Work instruction
From the entries below, copy each line in which the word "named" occurs.

(Source records)
******************************

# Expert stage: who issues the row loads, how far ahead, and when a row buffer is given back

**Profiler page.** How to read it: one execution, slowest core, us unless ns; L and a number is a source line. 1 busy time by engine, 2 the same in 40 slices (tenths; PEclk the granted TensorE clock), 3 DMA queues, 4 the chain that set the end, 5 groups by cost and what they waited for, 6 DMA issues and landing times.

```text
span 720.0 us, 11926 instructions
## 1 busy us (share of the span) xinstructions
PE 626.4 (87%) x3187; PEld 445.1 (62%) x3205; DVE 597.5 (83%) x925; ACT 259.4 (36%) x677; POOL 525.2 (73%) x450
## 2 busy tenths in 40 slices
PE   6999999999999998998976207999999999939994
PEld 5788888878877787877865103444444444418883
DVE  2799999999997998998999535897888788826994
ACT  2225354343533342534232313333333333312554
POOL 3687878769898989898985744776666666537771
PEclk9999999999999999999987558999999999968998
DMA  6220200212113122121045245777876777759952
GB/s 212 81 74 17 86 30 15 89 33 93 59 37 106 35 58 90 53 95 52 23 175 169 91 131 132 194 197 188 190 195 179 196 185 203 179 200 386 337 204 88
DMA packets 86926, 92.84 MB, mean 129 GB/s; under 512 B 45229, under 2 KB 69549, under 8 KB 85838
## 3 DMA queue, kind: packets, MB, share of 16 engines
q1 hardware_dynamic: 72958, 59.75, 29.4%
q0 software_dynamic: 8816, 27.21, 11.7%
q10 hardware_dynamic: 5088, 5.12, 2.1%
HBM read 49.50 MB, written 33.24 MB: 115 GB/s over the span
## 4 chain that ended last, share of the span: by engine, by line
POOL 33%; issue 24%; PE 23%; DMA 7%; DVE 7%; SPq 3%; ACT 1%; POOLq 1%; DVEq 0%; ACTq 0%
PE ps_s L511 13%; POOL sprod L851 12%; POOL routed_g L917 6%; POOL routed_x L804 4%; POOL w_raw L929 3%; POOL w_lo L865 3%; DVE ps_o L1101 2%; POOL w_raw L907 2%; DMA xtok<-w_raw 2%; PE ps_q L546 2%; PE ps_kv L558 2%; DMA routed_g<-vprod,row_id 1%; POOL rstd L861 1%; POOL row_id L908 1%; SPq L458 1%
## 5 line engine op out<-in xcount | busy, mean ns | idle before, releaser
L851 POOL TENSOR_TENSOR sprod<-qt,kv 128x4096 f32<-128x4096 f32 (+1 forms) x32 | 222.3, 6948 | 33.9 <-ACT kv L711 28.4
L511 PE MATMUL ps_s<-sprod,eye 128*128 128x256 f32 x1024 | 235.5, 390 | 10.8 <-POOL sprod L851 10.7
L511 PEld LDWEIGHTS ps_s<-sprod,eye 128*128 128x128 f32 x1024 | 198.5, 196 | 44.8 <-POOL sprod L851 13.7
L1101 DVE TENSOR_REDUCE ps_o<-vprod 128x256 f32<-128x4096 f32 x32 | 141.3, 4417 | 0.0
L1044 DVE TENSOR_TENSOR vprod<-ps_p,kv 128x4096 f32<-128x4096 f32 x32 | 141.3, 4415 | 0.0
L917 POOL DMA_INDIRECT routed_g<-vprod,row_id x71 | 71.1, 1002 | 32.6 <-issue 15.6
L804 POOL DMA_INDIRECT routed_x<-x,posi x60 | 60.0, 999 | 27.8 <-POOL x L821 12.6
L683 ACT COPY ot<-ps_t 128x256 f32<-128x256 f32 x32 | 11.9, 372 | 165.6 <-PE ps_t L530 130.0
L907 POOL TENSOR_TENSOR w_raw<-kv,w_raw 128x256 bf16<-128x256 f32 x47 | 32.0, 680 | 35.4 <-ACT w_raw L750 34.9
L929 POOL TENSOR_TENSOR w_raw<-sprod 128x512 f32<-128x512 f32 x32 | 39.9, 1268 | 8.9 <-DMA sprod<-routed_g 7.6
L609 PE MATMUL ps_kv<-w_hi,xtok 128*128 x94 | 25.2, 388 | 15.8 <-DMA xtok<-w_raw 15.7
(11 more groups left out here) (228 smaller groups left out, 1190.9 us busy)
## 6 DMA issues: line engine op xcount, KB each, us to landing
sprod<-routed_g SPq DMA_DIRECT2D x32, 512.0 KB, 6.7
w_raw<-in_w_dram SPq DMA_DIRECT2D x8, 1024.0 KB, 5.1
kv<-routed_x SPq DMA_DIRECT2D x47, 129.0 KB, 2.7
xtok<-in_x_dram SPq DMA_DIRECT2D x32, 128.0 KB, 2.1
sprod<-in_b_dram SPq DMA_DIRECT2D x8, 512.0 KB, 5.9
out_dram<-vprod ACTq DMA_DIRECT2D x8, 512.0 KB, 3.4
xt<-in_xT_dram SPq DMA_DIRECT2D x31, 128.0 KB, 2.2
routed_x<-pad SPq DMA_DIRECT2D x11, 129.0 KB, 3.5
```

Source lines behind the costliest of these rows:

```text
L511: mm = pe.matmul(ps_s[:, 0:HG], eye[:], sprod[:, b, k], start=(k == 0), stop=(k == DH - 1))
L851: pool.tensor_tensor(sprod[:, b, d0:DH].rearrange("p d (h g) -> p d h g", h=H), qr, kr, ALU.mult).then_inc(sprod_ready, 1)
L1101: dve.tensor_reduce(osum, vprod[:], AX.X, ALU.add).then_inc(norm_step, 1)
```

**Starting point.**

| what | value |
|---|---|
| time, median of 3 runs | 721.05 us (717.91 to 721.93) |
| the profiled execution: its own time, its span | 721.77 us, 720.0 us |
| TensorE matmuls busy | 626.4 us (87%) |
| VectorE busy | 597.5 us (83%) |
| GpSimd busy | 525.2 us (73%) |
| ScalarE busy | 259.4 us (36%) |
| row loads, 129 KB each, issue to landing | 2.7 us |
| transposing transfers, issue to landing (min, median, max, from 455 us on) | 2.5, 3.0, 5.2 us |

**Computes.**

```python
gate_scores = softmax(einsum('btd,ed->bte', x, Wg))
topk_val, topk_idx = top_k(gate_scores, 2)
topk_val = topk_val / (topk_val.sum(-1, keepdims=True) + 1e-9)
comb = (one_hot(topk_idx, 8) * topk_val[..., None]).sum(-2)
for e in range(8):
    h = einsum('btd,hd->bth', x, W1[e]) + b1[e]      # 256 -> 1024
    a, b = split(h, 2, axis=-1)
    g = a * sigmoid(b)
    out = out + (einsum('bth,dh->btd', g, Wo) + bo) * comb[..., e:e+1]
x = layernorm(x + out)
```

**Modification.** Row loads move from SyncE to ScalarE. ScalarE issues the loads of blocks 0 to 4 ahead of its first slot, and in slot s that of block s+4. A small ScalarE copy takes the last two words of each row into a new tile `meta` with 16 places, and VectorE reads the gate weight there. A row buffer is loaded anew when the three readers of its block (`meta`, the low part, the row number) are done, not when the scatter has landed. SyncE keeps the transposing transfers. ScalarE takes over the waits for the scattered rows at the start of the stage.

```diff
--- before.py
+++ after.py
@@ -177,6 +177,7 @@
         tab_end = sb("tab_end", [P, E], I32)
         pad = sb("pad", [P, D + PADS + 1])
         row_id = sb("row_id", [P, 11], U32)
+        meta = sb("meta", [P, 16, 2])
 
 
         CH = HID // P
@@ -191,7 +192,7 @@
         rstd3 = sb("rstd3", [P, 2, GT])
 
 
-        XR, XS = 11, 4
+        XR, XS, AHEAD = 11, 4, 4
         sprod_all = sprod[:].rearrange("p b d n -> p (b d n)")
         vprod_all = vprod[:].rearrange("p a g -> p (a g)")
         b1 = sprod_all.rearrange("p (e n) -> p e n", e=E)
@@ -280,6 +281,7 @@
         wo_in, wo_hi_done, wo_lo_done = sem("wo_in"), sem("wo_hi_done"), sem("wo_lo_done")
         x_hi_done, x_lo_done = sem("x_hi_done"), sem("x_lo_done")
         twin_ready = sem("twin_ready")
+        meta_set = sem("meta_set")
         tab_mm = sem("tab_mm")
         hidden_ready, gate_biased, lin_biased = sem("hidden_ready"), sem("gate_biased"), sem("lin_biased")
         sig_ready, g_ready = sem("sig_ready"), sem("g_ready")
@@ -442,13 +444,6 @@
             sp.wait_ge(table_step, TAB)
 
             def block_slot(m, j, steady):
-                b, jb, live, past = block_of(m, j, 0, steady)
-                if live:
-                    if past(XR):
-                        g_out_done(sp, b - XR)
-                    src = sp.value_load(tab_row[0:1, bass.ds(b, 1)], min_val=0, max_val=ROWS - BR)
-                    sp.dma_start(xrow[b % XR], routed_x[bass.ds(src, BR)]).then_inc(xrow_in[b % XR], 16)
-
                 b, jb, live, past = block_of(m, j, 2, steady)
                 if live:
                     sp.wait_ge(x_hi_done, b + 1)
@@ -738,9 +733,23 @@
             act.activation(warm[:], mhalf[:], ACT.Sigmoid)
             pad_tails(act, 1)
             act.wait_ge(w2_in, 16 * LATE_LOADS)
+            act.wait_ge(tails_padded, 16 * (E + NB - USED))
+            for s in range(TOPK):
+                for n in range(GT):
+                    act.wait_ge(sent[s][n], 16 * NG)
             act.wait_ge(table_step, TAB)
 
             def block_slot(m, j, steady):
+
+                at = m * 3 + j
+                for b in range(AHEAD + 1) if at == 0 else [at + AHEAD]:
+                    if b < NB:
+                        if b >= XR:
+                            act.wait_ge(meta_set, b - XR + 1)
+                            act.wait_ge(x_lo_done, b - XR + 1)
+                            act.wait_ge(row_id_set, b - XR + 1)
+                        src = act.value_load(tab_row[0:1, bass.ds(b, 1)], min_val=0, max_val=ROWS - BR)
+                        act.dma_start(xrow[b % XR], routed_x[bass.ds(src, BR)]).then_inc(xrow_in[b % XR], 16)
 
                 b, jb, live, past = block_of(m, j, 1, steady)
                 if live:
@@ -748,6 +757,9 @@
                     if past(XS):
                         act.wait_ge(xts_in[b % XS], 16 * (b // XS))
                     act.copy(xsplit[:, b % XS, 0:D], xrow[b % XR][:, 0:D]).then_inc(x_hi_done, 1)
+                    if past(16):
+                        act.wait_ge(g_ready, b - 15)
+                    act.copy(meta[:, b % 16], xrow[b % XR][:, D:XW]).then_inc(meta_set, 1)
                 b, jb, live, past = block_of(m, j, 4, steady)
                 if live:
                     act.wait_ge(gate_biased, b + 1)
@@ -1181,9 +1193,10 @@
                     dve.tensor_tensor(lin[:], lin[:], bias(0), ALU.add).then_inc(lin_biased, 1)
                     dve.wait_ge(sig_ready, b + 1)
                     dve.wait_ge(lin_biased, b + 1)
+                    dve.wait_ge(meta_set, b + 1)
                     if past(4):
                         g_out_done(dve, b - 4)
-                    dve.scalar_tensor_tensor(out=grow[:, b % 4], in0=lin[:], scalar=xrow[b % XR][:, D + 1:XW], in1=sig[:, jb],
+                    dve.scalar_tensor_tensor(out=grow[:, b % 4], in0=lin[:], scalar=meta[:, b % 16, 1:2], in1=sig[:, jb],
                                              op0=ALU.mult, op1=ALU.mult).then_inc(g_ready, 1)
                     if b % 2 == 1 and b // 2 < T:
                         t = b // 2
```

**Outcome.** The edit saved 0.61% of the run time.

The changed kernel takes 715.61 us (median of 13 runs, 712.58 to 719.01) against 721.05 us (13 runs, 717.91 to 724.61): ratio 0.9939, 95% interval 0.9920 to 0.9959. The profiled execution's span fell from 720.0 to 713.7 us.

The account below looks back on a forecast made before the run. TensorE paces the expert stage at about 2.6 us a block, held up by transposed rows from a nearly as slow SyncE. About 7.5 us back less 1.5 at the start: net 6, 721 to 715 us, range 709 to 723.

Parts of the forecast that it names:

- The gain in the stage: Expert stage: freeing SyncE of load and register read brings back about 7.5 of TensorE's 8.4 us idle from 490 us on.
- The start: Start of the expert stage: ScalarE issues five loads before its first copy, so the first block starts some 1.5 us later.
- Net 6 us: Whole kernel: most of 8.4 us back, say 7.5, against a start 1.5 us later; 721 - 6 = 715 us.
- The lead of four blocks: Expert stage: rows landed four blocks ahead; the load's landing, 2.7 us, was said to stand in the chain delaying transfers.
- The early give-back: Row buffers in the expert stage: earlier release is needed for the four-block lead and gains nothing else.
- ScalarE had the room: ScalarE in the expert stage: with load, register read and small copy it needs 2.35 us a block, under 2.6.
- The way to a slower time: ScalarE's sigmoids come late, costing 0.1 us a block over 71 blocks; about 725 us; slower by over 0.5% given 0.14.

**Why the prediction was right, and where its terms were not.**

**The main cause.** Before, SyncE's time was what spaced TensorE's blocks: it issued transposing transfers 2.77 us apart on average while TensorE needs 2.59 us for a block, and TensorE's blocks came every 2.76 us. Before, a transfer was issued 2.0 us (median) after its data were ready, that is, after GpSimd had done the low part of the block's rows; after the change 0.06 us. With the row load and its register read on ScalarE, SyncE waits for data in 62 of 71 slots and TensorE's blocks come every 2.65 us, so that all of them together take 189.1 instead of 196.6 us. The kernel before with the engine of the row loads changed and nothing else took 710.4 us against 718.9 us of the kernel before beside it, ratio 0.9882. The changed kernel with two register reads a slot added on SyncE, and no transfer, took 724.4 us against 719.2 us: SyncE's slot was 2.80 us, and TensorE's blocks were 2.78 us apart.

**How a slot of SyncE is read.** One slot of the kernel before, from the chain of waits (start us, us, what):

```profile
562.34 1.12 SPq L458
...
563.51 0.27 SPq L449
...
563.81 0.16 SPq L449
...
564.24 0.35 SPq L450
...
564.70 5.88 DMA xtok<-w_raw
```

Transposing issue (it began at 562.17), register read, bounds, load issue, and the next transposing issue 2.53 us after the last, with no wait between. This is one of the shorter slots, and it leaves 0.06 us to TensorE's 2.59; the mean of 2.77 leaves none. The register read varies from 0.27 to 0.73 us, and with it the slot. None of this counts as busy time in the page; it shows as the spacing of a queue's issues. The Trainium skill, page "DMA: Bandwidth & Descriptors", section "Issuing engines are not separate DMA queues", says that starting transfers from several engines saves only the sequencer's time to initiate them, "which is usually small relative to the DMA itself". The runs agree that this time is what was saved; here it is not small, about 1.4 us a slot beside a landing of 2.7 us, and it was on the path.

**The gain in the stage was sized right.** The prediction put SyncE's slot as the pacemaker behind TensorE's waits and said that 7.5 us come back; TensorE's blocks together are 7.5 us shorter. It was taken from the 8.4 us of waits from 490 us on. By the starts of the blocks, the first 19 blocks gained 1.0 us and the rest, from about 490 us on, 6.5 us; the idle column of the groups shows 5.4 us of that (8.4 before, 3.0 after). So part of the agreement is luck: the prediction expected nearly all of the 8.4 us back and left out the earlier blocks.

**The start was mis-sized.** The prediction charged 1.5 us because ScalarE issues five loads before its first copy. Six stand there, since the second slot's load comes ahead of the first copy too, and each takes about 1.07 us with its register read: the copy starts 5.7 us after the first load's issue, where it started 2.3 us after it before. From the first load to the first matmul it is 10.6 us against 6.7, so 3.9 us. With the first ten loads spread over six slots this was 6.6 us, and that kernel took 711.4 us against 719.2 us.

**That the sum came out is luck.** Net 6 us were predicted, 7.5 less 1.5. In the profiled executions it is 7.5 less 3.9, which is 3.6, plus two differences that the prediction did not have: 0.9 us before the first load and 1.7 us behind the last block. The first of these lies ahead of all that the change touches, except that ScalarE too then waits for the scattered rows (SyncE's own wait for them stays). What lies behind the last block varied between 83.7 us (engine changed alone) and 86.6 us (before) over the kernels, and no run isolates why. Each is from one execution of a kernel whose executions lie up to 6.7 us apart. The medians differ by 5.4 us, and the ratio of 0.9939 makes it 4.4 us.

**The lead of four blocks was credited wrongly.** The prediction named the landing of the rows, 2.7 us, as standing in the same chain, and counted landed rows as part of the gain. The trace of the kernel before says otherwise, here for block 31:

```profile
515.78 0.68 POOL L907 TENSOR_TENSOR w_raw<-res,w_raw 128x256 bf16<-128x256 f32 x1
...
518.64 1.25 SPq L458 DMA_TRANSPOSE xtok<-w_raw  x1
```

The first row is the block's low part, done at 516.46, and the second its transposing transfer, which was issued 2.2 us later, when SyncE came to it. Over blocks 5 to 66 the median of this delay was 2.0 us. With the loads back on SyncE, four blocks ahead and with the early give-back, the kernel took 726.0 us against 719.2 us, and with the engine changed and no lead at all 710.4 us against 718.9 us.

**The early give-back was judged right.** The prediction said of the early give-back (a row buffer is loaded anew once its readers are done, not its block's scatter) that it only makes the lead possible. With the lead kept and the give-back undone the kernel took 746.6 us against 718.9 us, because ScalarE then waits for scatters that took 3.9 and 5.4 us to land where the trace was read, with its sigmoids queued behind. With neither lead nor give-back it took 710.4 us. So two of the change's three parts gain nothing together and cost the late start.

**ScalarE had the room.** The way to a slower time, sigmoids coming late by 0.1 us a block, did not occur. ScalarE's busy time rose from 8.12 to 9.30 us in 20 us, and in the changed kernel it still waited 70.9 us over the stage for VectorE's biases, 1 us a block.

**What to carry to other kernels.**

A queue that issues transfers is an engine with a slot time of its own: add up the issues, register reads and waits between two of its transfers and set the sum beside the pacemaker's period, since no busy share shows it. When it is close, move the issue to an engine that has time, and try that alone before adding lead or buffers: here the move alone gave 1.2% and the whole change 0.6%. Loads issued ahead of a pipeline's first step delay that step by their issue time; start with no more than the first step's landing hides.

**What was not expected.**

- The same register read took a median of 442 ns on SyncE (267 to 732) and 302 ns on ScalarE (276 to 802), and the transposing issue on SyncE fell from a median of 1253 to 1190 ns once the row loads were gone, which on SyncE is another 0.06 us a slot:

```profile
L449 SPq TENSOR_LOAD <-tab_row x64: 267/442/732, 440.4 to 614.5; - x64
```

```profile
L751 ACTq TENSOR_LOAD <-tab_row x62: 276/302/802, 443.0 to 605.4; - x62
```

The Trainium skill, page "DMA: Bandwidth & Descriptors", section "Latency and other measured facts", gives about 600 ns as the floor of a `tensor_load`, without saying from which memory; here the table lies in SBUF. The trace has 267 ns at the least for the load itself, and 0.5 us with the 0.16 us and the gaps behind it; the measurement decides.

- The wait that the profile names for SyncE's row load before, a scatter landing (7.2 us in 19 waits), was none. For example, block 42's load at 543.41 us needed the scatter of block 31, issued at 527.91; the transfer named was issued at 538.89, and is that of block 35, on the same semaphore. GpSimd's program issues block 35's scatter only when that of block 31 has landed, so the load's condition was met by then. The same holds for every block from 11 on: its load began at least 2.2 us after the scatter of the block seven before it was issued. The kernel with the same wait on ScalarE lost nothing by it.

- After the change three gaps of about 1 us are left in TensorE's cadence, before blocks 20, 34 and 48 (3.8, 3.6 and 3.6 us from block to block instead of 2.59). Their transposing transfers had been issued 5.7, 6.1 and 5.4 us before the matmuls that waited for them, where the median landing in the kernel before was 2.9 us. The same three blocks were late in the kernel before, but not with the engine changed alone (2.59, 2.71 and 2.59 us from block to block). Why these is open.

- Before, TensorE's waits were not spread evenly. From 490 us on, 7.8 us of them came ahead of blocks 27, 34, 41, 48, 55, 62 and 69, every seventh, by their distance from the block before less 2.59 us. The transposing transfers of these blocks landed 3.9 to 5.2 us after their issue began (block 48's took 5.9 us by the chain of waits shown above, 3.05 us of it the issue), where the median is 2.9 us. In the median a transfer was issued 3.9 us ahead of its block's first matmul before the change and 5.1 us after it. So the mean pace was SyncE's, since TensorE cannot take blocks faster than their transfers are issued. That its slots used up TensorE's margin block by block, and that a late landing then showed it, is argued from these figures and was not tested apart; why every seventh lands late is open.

******************************

Result for this task
**The lead of four blocks was credited wrongly.** The prediction named the landing of the rows, 2.7 us, as standing in the same chain, and counted landed rows as part of the gain. The trace of the kernel before says otherwise, here for block 31:
- The wait that the profile names for SyncE's row load before, a scatter landing (7.2 us in 19 waits), was none. For example, block 42's load at 543.41 us needed the scatter of block 31, issued at 527.91; the transfer named was issued at 538.89, and is that of block 35, on the same semaphore. GpSimd's program issues block 35's scatter only when that of block 31 has landed, so the load's condition was met by then. The same holds for every block from 11 on: its load began at least 2.2 us after the scatter of the block seven before it was issued. The kernel with the same wait on ScalarE lost nothing by it.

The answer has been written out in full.